A meta-analysis of phase III, randomised, placebo-controlled trials has assessed the benefits and harms of Pregabalin ( Lyrica ) in the management of neuropathic pain in adults aged 18 years and above.
The neuropathic pain was defined according to the International Association for the Study of Pain ( IASP ) criteria.

The primary outcomes were pain ( as measured using validated scales ) and adverse events.
The secondary outcomes were sleep disturbance, quality of life, Patient Global Impression of Change, Clinician Global Impression scale, anxiety and depression scores, overall discontinuations and discontinuations because of adverse events.

28 trials comprising 6087 participants were included.

The neuropathic pain conditions studied were diabetic peripheral neuropathy, postherpetic neuralgia, herpes zoster, sciatica ( radicular pain ), poststroke pain and spinal cord injury-related pain.

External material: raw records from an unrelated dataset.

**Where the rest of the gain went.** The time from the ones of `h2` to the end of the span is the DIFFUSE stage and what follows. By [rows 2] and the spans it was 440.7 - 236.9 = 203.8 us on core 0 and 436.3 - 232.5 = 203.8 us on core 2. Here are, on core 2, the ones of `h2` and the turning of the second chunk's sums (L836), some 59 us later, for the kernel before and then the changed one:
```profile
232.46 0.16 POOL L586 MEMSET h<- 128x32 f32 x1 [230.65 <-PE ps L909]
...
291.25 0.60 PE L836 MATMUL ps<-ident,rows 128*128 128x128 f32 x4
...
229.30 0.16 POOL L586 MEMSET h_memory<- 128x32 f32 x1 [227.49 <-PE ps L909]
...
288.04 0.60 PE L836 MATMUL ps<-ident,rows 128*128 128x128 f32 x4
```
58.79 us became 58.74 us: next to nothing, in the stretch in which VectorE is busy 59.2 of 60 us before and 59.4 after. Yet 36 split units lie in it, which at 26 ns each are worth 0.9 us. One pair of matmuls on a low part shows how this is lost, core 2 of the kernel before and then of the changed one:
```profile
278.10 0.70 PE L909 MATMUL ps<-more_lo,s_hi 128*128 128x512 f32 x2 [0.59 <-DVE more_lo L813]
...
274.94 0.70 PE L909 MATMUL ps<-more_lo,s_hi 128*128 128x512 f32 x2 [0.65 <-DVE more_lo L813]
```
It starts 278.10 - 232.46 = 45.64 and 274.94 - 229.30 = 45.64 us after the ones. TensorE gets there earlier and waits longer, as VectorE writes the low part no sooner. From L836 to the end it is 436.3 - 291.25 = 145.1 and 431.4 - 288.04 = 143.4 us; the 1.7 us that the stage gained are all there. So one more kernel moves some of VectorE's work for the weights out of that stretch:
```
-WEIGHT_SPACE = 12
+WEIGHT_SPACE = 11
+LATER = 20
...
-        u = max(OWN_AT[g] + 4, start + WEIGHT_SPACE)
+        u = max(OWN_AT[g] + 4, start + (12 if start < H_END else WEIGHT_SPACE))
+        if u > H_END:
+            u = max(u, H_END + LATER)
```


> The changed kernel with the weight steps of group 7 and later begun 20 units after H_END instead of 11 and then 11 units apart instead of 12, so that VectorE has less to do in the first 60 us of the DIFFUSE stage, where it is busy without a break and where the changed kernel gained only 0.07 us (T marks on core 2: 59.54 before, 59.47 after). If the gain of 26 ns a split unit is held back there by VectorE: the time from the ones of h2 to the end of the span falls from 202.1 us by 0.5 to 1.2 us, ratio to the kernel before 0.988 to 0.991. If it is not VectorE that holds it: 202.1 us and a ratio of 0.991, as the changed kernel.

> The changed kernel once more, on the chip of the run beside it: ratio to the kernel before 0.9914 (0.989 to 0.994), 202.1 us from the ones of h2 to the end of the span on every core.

Patients who took Pregabalin reported significant reductions in pain ( numerical rating scale [ NRS ] ) compared with placebo ( standardised mean difference [ SMD ] -0.49 [ 95% CI -0.66 to -0.32, p less than 0.00001 ], very low quality evidence ).

Pregabalin significantly reduced sleep interference scores ( NRS ) compared with placebo ( SMD -0.38 [ 95% CI -0.50 to -0.26, p less than 0.00001 ], moderate quality evidence.

Pregabalin significantly increased the risk of adverse events compared with placebo ( RR 1.33 [ 95% CI 1.23 to 1.44, p less than 0.00001, low quality evidence ] ).
The risks of experiencing weight gain, somnolence, dizziness, peripheral oedema, fatigue, visual disturbances, ataxia, non-peripheral oedema, vertigo and euphoria were significantly increased with Pregabalin.

Pregabalin was significantly more likely than placebo to lead to discontinuation of the drug because of adverse events ( RR 1.91 [ 95% CI 1.54 to 2.37, p less than 0.00001 ], low quality evidence ).

In conclusion, Pregabalin has beneficial effects on some symptoms of neuropathic pain. However, its use significantly increases the risk of a number of adverse events and discontinuation due to adverse events.
The quality of the evidence from journal publications was low. ( Xagena )

Onakpoya IJ et al, BMJ Open 2019;9(1):e023600. doi: 10.1136/bmjopen-2018-023600.